• Problem statement
From the records below, take each line where the string "expand" shows up and copy it.
━━━━━ Data for this task ━━━━━
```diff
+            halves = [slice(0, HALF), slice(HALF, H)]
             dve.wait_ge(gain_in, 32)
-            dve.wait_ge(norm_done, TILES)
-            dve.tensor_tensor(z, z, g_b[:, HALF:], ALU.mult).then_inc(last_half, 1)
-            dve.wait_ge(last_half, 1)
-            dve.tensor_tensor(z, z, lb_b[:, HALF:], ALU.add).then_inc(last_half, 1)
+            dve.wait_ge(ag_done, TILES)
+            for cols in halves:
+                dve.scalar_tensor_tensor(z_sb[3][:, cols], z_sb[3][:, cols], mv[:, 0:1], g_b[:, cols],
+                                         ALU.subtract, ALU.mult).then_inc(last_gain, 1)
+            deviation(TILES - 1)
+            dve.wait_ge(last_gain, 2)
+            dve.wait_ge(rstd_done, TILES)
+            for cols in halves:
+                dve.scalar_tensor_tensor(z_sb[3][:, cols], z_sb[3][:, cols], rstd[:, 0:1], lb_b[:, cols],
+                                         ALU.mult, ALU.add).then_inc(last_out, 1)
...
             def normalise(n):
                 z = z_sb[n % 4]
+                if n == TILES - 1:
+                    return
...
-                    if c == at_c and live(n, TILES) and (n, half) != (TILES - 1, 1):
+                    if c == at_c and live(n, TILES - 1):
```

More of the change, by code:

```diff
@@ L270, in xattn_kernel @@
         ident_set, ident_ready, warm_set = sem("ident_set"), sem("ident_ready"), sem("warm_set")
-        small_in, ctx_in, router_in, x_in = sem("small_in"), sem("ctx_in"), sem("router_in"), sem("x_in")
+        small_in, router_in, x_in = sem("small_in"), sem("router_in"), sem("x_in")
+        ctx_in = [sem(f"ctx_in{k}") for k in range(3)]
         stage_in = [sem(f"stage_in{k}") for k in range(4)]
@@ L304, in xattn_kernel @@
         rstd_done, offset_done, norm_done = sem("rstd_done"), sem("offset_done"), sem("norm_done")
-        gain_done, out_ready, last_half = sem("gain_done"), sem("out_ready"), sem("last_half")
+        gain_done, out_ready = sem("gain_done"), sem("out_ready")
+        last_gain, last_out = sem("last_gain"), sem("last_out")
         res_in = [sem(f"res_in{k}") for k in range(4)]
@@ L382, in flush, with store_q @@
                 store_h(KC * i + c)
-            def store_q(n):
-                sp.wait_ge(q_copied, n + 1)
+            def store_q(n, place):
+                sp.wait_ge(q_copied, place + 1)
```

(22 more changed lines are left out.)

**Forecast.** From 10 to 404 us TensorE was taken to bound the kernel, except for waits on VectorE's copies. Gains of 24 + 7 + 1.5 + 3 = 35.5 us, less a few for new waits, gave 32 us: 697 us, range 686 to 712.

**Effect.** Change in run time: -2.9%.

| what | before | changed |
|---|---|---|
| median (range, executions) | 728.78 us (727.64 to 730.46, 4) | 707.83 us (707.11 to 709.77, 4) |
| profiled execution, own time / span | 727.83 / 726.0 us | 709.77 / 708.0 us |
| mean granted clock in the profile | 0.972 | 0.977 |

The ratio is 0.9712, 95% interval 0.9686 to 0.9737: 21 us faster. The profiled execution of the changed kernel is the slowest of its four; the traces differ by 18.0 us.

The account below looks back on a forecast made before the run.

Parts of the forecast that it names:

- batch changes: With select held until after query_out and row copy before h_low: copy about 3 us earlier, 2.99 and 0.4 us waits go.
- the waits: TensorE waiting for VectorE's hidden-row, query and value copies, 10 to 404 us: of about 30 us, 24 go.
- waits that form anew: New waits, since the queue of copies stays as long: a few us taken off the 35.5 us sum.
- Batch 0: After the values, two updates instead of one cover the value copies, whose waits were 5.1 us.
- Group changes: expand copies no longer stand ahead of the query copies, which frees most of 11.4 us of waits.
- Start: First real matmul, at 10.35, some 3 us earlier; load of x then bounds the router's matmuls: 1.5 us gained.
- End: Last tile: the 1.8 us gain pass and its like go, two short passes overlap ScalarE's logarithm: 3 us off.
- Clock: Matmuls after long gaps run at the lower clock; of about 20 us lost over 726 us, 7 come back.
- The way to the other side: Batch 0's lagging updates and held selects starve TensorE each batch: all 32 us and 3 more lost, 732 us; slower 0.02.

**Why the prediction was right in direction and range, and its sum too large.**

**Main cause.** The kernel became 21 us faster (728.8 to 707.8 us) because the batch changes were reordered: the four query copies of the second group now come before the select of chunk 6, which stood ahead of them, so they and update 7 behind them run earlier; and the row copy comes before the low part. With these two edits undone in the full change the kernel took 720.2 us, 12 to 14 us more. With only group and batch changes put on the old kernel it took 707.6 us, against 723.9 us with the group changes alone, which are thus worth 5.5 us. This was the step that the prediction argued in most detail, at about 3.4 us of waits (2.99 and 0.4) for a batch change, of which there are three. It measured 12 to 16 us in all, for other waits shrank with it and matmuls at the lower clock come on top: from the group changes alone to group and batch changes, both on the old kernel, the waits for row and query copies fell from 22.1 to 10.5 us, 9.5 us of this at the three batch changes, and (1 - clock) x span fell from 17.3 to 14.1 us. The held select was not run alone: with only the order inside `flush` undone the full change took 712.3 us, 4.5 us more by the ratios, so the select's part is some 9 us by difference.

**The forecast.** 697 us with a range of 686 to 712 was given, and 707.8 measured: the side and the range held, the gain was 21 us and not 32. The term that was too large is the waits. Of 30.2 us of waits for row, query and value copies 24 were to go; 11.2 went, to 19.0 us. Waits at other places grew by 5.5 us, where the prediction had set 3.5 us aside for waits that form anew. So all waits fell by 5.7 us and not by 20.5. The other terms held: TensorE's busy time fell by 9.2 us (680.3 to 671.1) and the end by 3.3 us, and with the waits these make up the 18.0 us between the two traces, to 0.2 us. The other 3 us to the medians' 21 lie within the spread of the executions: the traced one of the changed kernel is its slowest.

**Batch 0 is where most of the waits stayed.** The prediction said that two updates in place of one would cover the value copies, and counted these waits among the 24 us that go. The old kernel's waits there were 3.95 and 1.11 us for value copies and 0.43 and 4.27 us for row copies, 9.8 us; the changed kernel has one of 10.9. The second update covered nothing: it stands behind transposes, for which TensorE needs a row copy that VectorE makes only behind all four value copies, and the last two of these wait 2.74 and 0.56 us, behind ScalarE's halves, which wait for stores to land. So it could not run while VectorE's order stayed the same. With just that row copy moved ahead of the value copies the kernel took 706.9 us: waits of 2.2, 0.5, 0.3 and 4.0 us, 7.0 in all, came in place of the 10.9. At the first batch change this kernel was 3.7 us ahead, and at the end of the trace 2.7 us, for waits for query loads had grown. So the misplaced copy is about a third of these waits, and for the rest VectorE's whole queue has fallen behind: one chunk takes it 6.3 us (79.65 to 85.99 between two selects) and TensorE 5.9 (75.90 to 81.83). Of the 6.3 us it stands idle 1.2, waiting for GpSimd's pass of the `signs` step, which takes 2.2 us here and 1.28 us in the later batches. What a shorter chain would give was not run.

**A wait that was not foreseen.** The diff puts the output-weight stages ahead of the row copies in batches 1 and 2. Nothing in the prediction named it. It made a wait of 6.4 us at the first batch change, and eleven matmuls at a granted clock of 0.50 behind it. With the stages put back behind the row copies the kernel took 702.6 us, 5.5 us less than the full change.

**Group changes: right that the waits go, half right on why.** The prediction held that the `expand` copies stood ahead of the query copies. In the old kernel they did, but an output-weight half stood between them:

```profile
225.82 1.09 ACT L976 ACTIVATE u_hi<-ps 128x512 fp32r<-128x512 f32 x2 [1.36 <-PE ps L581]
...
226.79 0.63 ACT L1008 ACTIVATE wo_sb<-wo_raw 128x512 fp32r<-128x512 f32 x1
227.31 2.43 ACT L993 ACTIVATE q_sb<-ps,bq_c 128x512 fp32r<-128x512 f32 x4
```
━━━━━
• Answer to the problem
- Group changes: expand copies no longer stand ahead of the query copies, which frees most of 11.4 us of waits.
**Group changes: right that the waits go, half right on why.** The prediction held that the `expand` copies stood ahead of the query copies. In the old kernel they did, but an output-weight half stood between them:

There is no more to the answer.